O que deve acontecer para queda nos preços?
De acordo com o economista, primeiro é preciso ter estabilidade no cenário econômico. “Se não houver, precisamos saber que isso vai permanecer e temos que aumentar os níveis de produção para suprir tanto a demanda interna, quanto externa”, sustenta.
O professor da UCS também frisa que vai ser preciso ter uma estabilização em termos de renda dos trabalhadores. “Para que a cesta e os alimentos sejam consumidos, eles vão necessitar que novas safras sejam plantadas e colhidas. Esse aumento de oferta vai recuar o preço.
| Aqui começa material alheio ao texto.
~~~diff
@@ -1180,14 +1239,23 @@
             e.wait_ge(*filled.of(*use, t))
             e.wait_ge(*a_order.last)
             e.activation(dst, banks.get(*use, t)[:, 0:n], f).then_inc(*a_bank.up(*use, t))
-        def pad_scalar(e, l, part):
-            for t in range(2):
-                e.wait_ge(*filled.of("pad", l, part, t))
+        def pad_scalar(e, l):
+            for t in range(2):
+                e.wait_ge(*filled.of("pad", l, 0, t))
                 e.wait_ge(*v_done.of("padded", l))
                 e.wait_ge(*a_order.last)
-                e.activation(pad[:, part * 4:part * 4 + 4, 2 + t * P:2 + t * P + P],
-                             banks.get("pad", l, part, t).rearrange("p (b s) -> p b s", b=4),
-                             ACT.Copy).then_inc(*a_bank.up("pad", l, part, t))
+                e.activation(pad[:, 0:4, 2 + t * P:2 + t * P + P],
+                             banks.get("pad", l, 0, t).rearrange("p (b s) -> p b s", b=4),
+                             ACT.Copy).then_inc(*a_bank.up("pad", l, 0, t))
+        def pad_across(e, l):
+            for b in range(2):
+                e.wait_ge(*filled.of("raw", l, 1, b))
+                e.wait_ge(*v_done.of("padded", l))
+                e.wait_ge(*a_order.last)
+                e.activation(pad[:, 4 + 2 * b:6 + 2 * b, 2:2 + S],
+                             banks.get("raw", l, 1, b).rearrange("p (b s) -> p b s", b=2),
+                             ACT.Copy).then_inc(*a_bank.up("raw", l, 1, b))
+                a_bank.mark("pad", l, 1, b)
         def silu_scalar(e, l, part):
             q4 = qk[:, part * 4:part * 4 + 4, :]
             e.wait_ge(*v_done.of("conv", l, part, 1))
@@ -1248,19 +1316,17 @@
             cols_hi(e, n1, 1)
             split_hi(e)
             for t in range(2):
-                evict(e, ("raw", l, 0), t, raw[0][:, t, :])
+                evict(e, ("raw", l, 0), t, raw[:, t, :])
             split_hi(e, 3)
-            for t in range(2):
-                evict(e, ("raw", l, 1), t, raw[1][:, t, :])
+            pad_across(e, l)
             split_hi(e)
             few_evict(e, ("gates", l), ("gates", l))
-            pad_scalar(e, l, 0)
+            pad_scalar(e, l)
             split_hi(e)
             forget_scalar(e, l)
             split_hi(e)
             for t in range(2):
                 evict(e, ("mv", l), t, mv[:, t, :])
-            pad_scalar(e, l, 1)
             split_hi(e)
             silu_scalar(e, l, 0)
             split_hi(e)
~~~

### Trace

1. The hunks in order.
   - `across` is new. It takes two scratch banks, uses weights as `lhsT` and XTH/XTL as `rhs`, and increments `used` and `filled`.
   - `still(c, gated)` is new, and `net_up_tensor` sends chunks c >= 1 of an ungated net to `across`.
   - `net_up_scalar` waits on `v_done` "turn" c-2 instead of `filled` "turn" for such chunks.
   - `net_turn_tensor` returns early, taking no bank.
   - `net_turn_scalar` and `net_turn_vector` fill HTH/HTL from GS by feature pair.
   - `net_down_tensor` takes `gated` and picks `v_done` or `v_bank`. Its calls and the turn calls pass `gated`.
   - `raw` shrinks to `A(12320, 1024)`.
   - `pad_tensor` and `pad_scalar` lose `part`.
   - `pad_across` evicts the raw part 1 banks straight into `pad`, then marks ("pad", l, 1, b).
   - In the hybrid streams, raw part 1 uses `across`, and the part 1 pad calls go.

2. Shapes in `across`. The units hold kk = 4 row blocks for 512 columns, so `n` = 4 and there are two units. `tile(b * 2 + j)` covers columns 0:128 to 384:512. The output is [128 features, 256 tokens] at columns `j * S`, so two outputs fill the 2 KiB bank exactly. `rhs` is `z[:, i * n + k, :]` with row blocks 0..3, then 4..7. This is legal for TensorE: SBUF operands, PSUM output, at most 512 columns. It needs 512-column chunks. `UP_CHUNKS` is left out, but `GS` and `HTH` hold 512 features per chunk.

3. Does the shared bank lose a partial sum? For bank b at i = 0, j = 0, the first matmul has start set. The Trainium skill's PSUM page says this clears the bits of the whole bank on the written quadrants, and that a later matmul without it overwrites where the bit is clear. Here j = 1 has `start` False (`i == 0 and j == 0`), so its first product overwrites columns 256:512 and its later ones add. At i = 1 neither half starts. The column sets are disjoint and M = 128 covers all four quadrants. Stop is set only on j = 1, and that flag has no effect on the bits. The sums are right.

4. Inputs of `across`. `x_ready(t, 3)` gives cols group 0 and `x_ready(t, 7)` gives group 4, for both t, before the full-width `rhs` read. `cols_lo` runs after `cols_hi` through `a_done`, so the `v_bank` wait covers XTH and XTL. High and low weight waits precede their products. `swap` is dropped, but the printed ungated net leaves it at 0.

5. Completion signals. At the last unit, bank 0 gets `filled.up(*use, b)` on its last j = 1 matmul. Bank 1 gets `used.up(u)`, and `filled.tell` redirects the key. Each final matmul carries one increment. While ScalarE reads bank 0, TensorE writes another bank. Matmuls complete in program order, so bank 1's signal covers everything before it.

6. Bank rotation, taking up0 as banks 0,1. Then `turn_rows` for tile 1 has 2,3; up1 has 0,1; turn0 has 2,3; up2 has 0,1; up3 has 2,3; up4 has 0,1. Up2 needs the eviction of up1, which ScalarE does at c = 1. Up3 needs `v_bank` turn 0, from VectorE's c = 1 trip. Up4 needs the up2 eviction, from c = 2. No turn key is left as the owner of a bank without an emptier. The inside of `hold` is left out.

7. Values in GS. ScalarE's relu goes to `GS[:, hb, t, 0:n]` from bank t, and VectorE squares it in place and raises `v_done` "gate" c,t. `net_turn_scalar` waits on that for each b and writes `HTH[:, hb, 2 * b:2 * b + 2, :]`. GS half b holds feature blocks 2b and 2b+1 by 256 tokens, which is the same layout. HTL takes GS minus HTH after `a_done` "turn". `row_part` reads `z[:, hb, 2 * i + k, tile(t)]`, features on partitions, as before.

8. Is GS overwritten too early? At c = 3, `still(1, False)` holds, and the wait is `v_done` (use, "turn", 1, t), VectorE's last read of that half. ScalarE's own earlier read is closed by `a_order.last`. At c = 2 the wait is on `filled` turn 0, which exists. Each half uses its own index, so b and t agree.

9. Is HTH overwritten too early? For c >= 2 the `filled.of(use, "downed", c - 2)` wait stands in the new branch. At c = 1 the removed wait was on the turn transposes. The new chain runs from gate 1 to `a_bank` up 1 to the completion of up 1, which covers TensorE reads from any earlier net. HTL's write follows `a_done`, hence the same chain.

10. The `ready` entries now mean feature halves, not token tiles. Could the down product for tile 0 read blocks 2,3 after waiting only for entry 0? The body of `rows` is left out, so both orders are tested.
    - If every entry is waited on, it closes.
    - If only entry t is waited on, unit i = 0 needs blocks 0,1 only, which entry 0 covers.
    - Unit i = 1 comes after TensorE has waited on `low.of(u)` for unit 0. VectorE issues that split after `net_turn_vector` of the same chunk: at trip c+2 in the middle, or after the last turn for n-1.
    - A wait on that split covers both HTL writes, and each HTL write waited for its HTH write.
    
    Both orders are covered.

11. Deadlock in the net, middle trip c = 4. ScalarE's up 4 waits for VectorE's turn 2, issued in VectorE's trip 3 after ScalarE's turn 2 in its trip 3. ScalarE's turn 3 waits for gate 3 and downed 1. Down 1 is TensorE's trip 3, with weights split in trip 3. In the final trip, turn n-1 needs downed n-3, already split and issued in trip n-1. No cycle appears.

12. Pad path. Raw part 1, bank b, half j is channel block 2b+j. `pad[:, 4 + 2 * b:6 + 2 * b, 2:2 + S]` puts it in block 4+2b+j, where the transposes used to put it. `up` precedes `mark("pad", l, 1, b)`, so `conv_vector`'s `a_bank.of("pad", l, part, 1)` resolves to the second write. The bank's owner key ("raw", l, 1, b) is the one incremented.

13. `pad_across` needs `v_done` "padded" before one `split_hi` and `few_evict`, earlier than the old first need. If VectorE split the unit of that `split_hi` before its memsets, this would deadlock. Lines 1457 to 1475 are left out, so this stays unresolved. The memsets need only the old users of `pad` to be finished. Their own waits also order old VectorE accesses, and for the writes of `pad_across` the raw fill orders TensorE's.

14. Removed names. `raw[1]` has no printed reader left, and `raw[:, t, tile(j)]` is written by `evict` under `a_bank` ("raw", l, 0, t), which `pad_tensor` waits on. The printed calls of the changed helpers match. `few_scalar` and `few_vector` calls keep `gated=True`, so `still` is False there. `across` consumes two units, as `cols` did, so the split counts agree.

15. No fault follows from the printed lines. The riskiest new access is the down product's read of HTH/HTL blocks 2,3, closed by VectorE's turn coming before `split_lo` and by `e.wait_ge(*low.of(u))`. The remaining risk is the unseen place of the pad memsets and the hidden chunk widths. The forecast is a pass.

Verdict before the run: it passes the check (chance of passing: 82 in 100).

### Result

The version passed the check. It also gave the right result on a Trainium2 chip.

Por exemplo, no forte da desvalorização, um pacote de arroz de 5kg chegou a custar R$ 40. Hoje se compra o mesmo por R$ 15. Houve uma variação de R$ 25 a menos, então a queda dos valores demanda essa estabilização na oferta”, garante.
Para Ness, também seria necessário que o país investisse principalmente nos grãos, além de aumentar a estocagem deste produto. “Os Estados Unidos têm cinco safras estocadas, ele sempre faz o descarte de uma e compra outra. O governo mantém estoques regulares, que são utilizados para estabilizar os preços no período de entressafra. É feita essa política agrícola que traz estabilização para os consumidores e também para os produtores”, descreve.
Em relação à produção de carne, leite e ovos, o economista assegura que depende de ter ração de boa qualidade e no momento do inverno poder suprir o rebanho com uma quantidade de alimento suficiente. “Para que você não tenha uma queda na produção leiteira tão intensa, além de manter regularidade na produção de ovos, de carnes de frango, suína e também bovina”, finaliza.